China-based researchers have conducted a study examining the impact of disturbance stress and roof abscission layer monitoring in areas affected by fault activation during coal mining. Through their research, the scientists discovered a zigzag wave pattern on the relationship curve between coal mining and roof displacement near the fault. The objective of the study, outlined in a paper published in the Rock Mechanics Bulletin, was to establish a theoretical foundation for effective infrastructure support.
The researchers highlight that fault activation is a common occurrence in underground geological structures during coal mining processes. These geological structures have significantly compromised the continuity and integrity of rock strata in various parts of the world, making fault activation a crucial factor influencing the safety of coal mining operations.
Utilizing the discrete element 3DEC numerical analysis method, the team constructed a model to simulate the unstable fracture of surrounding rock resulting from fault activation.

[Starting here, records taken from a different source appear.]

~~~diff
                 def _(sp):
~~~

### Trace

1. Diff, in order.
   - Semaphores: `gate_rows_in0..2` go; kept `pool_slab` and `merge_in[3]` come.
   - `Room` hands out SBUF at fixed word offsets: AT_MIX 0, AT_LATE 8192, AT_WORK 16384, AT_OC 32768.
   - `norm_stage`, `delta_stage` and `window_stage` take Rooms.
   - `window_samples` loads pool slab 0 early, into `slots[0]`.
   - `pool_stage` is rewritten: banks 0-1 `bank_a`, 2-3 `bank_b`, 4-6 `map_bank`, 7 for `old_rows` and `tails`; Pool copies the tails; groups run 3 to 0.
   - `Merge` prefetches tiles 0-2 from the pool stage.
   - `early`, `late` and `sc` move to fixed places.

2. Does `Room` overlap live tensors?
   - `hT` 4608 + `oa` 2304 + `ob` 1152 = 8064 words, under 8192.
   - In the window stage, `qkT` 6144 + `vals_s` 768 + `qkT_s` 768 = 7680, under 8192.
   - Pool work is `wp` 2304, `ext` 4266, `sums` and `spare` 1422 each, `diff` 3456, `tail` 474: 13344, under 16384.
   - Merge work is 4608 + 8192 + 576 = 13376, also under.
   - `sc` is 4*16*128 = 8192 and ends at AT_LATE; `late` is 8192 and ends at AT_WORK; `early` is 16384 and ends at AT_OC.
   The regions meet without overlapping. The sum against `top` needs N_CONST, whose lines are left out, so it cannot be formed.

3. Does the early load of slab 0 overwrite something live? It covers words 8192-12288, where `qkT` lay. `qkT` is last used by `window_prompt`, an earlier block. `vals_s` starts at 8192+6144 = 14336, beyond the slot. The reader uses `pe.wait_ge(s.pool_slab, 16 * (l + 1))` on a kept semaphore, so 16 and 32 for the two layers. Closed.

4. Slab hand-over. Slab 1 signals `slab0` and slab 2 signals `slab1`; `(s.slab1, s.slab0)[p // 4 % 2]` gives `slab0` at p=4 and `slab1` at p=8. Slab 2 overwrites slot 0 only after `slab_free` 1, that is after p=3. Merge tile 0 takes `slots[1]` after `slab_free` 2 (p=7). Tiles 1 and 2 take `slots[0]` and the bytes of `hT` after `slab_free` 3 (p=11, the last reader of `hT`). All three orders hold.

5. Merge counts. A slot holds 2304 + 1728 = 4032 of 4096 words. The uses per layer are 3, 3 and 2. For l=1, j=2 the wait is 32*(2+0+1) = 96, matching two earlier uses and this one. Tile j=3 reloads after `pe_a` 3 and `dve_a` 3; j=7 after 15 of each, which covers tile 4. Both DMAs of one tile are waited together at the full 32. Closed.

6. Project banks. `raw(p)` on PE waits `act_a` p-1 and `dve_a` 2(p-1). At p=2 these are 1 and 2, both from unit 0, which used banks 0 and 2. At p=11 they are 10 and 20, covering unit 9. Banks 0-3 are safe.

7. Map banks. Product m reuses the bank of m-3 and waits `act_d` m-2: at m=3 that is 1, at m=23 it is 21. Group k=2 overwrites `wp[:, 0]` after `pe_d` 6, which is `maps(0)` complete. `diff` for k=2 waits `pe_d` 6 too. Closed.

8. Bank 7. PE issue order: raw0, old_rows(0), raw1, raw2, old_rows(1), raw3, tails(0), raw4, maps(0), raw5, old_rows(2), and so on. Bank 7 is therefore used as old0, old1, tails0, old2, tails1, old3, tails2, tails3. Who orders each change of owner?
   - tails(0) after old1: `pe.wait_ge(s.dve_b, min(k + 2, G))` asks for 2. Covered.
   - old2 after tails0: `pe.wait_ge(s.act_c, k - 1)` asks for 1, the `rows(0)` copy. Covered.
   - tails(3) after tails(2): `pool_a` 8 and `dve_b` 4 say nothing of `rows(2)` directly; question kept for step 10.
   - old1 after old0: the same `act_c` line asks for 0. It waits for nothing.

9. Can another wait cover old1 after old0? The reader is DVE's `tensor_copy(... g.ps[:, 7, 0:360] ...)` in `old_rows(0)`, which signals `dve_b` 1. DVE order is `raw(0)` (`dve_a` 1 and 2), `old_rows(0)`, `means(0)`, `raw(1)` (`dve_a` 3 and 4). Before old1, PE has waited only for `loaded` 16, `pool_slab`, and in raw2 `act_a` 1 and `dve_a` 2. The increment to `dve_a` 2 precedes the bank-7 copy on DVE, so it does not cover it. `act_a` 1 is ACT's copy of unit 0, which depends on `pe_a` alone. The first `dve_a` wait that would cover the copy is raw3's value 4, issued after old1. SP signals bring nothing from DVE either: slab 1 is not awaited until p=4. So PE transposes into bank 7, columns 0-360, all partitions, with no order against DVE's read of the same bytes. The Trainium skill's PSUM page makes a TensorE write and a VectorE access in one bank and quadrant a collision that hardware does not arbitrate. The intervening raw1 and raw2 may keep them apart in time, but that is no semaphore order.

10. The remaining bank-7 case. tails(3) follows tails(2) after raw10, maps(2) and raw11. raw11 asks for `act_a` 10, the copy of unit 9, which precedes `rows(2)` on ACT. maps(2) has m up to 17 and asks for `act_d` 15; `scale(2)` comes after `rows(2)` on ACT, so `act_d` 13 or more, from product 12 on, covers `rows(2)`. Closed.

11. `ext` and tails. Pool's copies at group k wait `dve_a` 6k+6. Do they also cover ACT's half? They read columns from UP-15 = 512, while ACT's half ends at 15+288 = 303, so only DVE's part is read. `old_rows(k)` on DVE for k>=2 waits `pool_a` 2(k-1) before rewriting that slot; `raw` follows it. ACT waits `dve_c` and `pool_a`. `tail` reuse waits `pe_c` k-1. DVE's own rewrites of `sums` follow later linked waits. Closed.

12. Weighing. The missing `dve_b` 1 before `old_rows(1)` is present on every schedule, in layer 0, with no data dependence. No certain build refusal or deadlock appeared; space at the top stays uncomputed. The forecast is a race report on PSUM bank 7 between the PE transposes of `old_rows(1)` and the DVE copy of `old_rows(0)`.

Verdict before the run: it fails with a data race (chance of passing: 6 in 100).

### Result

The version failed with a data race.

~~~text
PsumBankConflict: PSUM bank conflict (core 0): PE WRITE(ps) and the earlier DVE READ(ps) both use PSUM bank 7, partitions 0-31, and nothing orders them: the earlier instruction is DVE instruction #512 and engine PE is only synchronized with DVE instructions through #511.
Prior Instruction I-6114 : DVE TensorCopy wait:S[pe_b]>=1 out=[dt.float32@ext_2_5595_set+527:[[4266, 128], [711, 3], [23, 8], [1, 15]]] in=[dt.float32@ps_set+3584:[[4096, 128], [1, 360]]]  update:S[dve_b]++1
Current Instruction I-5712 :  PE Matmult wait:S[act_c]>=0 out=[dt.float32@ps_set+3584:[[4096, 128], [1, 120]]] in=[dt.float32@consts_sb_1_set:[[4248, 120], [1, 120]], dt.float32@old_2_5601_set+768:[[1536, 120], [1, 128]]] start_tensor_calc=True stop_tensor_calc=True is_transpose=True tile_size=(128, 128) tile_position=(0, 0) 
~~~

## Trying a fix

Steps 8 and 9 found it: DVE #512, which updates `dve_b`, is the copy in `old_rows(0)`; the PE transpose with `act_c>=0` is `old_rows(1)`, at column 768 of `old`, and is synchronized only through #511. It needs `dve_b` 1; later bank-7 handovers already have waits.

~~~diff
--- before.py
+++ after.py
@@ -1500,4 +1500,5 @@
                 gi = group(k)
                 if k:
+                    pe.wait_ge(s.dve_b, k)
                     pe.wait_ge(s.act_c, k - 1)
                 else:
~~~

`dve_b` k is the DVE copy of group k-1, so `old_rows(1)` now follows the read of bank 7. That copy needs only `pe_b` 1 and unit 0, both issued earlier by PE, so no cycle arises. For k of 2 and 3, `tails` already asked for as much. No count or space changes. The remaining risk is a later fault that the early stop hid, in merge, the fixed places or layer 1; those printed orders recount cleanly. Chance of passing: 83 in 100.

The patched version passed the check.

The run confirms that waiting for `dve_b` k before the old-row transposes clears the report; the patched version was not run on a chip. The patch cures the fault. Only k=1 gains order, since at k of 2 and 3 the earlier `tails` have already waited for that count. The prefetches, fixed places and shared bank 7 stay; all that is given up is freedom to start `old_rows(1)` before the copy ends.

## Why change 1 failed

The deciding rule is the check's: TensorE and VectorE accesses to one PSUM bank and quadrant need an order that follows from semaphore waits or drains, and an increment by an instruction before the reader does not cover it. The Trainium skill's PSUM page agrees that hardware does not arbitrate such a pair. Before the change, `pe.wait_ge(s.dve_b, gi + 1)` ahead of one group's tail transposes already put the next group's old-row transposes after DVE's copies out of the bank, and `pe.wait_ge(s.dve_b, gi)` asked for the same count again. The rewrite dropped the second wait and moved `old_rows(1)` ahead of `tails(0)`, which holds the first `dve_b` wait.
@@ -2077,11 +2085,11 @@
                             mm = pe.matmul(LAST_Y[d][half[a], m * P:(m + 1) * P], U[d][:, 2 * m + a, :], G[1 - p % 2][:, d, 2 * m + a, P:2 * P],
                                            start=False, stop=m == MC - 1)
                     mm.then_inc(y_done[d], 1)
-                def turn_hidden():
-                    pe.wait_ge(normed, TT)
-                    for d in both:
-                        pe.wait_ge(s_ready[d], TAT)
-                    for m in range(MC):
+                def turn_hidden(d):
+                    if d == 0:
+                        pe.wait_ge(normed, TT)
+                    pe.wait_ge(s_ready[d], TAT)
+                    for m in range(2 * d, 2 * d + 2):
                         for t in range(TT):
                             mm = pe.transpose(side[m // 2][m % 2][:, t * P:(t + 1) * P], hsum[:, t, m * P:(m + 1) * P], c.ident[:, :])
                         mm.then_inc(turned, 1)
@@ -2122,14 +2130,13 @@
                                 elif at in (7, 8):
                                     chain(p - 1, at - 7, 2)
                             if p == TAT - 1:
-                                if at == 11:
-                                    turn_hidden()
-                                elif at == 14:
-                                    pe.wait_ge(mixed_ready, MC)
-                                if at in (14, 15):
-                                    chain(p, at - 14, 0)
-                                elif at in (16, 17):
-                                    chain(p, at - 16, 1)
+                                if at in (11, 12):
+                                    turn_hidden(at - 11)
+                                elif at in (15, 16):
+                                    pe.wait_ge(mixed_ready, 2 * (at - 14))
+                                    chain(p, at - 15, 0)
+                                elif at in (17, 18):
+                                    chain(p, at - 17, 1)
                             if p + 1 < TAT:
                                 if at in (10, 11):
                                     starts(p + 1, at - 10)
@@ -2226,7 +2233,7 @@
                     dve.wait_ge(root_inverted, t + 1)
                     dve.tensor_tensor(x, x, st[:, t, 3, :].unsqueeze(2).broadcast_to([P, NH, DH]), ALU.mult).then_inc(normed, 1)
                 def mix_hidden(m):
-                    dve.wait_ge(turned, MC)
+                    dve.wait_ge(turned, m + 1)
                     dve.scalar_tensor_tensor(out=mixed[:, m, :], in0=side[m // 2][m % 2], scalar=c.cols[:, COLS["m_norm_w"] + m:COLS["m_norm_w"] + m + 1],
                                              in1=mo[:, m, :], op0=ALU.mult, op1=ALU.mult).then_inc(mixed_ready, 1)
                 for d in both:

The focus was specifically on the excavation of the upper and lower side walls of the faults and examining the characteristics of unstable fracture and stress variations induced by fault activation in the surrounding rock.
Lead author Jie Chen explained that the pattern they discovered indicates a combination of static and dynamic loads experienced by the surrounding rock in the fault activation-affected zone. Co-corresponding author Yuanyuan Pu added that simulation results demonstrate an increase in stress and displacement of the surrounding rock near the fault as the coal mining face advances. The recommended safe distance when approaching the fault is 30 meters, as indicated by the numerical tests. However, a slightly shorter safe distance of 26 meters is suggested when approaching the fault.
Chen, Pu, and their team aim to utilize these findings to enhance safety standards in coal mines, contributing to improved practices and protocols within the industry.